The Supreme Court rejected a challenge Monday to a county's practice of routinely searching welfare applicants' homes without warrants and ruling out assistance for those who refuse to let them in. The justices refused, without comment, to intervene in the case from San Diego County, where investigators from the local District Attorney's office show up unannounced at applicants' homes and conduct searches that include peeking into closets and cabinets. The visits do not require any suspicion of fraud and are intended to confirm that people are eligible for government aid.
Failure to submit to the searches, which can last an hour, disqualifies applicants from assistance.
The 10-year-old program was challenged by the American Civil Liberties Union on behalf of six single parents who were seeking assistance.

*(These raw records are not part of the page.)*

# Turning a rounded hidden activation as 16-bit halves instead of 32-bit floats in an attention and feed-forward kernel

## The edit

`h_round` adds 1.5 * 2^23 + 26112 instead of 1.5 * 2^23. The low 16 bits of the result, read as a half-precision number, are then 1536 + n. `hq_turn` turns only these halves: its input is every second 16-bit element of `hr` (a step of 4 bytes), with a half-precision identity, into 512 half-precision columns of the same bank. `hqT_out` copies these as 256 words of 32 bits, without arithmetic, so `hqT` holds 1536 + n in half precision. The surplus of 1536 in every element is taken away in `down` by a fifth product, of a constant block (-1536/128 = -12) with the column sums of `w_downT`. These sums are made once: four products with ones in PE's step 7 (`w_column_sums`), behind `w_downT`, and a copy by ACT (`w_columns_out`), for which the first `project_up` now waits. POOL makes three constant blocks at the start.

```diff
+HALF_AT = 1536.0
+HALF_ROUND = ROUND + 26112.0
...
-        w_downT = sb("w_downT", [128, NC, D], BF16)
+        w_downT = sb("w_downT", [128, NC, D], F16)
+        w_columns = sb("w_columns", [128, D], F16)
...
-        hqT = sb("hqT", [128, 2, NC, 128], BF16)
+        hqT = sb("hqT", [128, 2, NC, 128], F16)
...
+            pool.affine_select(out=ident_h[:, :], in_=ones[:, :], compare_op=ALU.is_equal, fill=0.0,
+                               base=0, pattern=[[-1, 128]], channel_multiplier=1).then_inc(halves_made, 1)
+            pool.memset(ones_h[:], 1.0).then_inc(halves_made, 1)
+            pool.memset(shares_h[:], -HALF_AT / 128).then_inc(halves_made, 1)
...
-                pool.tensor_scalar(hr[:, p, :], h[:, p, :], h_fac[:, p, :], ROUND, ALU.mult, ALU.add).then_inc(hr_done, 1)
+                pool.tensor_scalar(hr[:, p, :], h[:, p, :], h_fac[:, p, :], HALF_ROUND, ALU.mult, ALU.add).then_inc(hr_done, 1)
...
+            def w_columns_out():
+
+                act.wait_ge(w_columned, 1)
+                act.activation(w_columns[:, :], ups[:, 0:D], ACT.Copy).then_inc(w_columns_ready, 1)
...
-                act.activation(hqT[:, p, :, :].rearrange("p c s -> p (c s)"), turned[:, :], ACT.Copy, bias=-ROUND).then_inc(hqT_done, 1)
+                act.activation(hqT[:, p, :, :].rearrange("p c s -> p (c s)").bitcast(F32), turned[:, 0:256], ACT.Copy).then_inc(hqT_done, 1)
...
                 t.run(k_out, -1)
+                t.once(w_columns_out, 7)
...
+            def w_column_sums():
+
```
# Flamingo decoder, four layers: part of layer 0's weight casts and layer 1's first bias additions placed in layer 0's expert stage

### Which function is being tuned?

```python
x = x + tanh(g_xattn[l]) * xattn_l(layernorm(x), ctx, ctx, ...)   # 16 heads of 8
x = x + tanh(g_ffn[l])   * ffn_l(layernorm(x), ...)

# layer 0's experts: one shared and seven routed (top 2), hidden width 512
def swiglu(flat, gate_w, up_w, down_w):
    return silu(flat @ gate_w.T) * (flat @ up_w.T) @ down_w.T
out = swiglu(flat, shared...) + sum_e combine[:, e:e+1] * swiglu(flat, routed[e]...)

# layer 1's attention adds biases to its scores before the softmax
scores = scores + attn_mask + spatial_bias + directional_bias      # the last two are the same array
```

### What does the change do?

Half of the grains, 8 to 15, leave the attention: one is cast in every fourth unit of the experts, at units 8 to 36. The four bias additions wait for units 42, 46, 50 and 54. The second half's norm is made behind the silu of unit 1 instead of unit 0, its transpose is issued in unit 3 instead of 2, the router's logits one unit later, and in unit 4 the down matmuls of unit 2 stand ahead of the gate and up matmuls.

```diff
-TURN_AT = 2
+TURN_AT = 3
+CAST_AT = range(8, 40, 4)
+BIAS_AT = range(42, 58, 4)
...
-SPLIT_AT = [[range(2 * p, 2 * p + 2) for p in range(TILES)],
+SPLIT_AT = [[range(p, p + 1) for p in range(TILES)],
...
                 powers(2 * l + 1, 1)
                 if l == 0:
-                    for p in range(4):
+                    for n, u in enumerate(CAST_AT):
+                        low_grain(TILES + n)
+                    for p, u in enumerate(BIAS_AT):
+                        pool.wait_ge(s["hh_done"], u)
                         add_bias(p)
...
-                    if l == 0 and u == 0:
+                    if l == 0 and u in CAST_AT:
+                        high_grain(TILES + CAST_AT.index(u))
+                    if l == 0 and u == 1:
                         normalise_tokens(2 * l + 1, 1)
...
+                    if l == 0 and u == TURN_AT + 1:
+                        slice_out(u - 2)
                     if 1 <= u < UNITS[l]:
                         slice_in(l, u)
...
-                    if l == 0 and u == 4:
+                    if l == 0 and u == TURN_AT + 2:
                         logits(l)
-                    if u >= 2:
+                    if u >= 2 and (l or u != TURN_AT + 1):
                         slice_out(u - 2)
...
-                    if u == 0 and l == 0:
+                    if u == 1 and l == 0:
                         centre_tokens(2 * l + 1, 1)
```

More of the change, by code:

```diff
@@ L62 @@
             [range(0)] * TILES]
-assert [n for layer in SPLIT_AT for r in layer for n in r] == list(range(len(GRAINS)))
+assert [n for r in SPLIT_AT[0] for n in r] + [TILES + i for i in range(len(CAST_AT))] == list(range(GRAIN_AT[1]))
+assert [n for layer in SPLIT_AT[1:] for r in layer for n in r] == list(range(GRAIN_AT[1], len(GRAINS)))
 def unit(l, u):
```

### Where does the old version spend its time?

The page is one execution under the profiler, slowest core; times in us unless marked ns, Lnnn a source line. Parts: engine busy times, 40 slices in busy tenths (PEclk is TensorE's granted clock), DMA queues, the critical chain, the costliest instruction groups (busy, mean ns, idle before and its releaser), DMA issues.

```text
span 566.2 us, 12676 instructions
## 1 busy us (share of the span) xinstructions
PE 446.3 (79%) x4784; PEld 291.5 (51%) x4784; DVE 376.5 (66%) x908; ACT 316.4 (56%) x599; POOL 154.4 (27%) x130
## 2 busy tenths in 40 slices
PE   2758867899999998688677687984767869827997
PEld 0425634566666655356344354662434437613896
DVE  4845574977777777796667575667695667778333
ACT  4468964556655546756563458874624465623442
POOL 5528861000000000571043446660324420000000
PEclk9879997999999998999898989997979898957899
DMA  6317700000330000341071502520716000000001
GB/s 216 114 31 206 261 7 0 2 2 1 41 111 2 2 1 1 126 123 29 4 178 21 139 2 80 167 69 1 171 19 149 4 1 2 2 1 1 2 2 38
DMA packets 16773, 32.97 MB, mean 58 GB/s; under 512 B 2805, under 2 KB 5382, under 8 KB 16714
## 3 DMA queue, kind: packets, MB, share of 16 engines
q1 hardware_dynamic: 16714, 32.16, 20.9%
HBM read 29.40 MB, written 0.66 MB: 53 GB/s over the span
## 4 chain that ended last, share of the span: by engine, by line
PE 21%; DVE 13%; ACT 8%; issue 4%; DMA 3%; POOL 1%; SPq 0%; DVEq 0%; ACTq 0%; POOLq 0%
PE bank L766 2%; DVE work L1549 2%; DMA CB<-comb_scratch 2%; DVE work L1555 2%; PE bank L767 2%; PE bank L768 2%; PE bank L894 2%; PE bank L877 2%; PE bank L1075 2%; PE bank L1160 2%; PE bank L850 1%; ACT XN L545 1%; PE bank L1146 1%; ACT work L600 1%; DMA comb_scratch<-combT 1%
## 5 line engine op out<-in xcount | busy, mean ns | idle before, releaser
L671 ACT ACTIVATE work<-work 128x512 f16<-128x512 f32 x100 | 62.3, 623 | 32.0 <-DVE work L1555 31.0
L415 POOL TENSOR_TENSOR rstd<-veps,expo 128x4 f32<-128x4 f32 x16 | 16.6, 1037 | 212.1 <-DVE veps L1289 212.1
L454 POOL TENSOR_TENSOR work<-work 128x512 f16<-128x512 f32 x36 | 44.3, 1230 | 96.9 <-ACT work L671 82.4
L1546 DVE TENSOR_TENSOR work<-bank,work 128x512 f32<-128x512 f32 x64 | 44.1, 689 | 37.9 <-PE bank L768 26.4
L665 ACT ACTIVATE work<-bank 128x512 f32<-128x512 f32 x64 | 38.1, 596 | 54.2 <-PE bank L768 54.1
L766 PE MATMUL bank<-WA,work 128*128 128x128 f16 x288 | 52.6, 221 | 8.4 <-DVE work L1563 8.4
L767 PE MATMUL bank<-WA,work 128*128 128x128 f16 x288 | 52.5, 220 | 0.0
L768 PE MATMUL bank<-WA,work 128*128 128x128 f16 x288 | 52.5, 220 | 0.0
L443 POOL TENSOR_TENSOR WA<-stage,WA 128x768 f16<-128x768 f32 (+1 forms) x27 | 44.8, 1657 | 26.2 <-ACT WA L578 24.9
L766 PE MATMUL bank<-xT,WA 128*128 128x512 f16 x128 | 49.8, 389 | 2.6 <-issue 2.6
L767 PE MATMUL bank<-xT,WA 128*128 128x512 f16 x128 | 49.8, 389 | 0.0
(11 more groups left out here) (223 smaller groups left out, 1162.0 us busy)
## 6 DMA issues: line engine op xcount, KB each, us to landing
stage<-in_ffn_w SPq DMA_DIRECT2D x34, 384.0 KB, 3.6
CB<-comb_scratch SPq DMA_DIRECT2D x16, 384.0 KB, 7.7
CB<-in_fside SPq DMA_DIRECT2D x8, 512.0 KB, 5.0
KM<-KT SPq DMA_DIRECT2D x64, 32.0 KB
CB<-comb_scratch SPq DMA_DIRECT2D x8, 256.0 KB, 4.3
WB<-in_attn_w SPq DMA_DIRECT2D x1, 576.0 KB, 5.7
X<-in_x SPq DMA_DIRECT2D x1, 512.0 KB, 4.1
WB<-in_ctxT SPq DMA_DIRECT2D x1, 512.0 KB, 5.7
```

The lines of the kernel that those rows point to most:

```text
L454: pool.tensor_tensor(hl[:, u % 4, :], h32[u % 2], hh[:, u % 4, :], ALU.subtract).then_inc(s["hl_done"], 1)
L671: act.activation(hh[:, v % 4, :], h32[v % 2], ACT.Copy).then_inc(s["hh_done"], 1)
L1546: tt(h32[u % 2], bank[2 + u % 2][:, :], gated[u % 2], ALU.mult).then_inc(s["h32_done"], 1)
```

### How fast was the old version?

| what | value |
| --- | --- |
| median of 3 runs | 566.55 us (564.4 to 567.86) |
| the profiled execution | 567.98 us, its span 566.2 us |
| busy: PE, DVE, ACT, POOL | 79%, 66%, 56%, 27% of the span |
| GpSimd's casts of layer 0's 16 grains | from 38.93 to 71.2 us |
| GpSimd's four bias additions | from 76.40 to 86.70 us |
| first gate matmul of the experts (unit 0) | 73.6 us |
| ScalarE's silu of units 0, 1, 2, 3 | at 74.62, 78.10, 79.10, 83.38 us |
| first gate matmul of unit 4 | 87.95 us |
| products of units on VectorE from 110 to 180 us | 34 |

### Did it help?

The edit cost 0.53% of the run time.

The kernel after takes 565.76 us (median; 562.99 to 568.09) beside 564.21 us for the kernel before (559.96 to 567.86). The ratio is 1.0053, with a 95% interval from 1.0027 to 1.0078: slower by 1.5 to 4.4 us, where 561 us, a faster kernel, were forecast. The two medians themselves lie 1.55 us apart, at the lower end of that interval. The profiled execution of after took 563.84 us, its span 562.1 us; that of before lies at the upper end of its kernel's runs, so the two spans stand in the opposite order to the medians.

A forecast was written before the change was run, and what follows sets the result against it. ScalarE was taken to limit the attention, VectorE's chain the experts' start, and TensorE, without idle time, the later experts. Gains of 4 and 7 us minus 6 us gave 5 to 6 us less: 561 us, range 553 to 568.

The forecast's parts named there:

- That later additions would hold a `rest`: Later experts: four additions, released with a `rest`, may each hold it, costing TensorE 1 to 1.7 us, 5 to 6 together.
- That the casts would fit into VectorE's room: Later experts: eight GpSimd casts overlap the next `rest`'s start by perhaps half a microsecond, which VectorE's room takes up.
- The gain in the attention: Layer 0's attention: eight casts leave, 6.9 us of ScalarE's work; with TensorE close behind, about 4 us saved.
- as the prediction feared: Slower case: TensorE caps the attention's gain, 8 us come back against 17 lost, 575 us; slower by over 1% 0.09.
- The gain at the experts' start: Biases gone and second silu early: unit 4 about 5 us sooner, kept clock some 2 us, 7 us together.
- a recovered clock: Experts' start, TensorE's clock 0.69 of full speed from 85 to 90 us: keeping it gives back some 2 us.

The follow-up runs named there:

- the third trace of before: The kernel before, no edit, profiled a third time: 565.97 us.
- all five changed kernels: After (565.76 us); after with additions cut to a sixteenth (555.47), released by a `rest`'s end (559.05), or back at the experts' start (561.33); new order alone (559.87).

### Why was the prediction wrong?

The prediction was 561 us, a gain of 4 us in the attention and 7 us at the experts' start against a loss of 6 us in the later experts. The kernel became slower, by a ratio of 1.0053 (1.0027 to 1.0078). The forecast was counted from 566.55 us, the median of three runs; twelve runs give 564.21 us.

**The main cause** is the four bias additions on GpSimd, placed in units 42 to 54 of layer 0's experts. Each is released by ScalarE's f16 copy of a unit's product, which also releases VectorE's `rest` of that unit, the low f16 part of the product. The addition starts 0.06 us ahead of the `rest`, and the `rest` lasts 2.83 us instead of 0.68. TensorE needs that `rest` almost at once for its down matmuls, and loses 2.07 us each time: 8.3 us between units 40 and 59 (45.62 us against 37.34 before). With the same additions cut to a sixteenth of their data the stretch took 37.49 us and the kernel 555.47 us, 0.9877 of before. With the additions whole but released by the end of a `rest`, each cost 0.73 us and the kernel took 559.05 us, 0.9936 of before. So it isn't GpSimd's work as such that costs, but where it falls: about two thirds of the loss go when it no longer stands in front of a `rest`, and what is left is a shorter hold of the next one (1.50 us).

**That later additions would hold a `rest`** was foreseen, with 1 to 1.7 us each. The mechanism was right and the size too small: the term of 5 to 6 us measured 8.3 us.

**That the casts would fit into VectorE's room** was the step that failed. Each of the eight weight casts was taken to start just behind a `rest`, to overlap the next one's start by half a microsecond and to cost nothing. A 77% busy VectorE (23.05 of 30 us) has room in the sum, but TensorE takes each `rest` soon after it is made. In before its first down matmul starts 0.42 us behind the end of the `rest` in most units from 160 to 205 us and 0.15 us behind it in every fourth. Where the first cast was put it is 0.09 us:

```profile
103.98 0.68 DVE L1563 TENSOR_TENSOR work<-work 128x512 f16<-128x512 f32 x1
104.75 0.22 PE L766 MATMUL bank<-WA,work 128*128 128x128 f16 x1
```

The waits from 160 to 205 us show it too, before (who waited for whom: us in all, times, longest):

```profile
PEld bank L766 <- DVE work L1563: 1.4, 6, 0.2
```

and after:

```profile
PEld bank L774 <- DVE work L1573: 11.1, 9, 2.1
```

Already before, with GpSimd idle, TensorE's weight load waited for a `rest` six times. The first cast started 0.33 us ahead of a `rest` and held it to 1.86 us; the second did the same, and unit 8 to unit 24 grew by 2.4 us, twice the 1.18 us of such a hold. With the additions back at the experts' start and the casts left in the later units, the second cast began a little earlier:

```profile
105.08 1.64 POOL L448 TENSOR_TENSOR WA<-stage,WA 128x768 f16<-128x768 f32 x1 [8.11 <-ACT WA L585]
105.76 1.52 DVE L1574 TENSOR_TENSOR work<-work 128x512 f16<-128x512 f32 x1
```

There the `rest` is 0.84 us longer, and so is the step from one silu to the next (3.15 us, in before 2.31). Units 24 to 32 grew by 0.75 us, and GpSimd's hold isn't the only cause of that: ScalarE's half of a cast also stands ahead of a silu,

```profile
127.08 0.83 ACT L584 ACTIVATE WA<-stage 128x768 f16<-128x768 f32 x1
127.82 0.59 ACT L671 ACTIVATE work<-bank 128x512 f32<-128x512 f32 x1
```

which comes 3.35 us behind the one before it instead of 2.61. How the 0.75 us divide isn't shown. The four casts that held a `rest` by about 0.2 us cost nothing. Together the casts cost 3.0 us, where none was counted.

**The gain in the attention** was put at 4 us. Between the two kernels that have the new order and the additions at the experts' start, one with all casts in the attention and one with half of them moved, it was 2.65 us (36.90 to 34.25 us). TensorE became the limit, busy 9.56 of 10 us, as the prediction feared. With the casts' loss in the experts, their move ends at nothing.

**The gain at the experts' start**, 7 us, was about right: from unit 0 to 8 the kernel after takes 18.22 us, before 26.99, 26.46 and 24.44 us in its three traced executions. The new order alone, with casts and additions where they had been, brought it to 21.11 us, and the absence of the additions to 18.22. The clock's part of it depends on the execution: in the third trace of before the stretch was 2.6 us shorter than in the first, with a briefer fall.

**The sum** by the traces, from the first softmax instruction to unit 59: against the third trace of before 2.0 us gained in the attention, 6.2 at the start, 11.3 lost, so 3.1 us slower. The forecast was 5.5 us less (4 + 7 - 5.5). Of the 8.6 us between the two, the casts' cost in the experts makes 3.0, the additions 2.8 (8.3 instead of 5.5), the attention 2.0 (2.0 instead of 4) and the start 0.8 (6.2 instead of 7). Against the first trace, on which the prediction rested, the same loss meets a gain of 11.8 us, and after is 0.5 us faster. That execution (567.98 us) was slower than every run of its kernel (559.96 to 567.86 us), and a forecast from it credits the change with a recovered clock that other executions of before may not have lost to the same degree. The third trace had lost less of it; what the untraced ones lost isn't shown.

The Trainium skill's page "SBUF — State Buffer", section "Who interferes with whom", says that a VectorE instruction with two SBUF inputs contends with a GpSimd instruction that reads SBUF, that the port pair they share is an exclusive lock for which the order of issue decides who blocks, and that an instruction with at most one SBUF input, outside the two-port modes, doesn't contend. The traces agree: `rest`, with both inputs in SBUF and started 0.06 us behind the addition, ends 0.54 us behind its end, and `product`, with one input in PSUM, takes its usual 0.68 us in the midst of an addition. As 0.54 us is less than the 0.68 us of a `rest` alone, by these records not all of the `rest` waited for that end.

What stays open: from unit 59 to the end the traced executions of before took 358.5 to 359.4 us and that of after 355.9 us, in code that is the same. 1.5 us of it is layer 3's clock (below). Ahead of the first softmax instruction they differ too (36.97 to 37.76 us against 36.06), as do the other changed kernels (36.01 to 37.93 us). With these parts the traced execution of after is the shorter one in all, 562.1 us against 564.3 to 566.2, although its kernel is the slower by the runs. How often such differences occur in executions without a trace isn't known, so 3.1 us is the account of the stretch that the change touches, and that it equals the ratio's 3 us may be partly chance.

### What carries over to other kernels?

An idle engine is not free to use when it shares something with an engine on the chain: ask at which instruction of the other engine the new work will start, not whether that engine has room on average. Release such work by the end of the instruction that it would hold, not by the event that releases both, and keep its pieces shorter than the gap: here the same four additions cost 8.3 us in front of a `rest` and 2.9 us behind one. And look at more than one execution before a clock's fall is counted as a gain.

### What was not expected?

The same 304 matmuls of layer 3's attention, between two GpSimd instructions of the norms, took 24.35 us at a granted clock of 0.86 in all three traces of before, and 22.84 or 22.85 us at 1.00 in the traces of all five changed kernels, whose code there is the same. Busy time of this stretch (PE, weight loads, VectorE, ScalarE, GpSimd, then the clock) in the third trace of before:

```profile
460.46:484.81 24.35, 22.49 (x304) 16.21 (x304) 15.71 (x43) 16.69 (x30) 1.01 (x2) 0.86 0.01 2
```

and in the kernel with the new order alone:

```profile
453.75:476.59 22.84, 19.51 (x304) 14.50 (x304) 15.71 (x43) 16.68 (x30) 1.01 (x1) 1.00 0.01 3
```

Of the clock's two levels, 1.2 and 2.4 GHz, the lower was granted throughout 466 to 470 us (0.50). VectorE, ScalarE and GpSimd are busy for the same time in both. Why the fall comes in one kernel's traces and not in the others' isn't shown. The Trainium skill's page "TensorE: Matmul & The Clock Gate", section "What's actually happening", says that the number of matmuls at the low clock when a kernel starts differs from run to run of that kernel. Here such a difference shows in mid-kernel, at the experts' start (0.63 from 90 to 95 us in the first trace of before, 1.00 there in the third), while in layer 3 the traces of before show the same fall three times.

The welfare applicants argued that the Fourth Amendment, which prohibits unreasonable searches, protects them from the home visits.
"When the investigator conducts the home inspection, no part of the home is off-limits," they said.
The 9th U.S. Circuit Court of Appeals, upholding the program, said the Supreme Court in 1971 allowed social workers to visit homes in New York to determine eligibility. The appeals court, in a 2-1 decision, said the visits do not even constitute a search under the Fourth Amendment in part because people are free to turn away the investigators.
In dissent, however, Judge Raymond Fisher said it was unlawful for an investigator from the district attorney's office to go "walking through the applicant's home in search of physical evidence of ineligibility that could lead to criminal prosecution either for welfare fraud or other crimes unrelated to the welfare application."
The local government said the high court should not step in.
"No applicant has been prosecuted for welfare fraud based upon anything observed or discovered during a home visit that contradicted information provided by the applicant," the county said in its brief for the Supreme Court.
Eight appeals court judges voted to have the full San Francisco-based court hear the case. Seven of those judges called the program "an attack on the poor."